Other notable presentations included an assessment of the accomplishments of the Orphan Drug Act from former Office of Orphan Products Development director Marlene Haffner, and a consideration of future challenges from Office of Rare Diseases director Stephen Groft. An exciting feature of the day was the unveiling of the Undiagnosed Diseases Program, a National Institutes of Health clinical research initiative specifically designed for medical cases that elude diagnosis. Read more about the Undiagnosed Diseases Program (below)

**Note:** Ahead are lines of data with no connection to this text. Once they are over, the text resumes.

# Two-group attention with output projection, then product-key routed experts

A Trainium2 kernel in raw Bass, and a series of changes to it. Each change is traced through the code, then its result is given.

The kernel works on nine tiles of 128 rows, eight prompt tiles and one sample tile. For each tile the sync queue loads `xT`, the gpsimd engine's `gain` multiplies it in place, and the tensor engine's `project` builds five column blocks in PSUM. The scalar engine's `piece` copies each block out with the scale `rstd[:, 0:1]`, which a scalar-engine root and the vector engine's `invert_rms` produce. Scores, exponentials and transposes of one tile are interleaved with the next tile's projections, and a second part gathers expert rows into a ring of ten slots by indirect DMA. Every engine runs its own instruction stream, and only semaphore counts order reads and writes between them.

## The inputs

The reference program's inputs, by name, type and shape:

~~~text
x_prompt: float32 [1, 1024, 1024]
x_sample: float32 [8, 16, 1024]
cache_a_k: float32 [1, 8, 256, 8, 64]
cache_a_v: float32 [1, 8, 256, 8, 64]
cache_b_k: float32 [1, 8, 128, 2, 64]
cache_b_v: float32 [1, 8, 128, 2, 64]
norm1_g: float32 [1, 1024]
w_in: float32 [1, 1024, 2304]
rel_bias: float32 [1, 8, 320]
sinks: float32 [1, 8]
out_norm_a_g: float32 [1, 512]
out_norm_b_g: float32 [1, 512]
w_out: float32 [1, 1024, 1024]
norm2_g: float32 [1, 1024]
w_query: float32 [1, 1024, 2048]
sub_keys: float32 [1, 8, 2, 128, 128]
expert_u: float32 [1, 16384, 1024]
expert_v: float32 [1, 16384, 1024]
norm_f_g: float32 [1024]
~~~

The next day it was NORD’s turn to blow out the candles. A gala dinner in the evening featured a speech by incoming NORD president and CEO Peter Saltonstall, as well as remarks by NORD board members Nancy Harris and Carolyn Asbury, and comments by the US Social Security Administration commissioner Michael Astrue. Attendees watched a video commemorating 25 years of orphan drug success, and were entertained by the Children’s Hospital Jazz Band.
Going forward, it is important to emphasise ways in which the international community can continue to share expertise and perspectives in order to fine-tune orphan drug legislation to maximise efficiency. The US and the EU enjoy a streamlined procedure for obtaining orphan drug designation that serves to simplify sponsor application in both territories and encourage orphan product development even further. Although in existence for a shorter period of time, the EMEA can inform the US of ways to accelerate productivity, while continuing to learn from the original orphan drug act pioneers, who initially found the way to bring relief for rare disease patients and continue to offer hope to many more.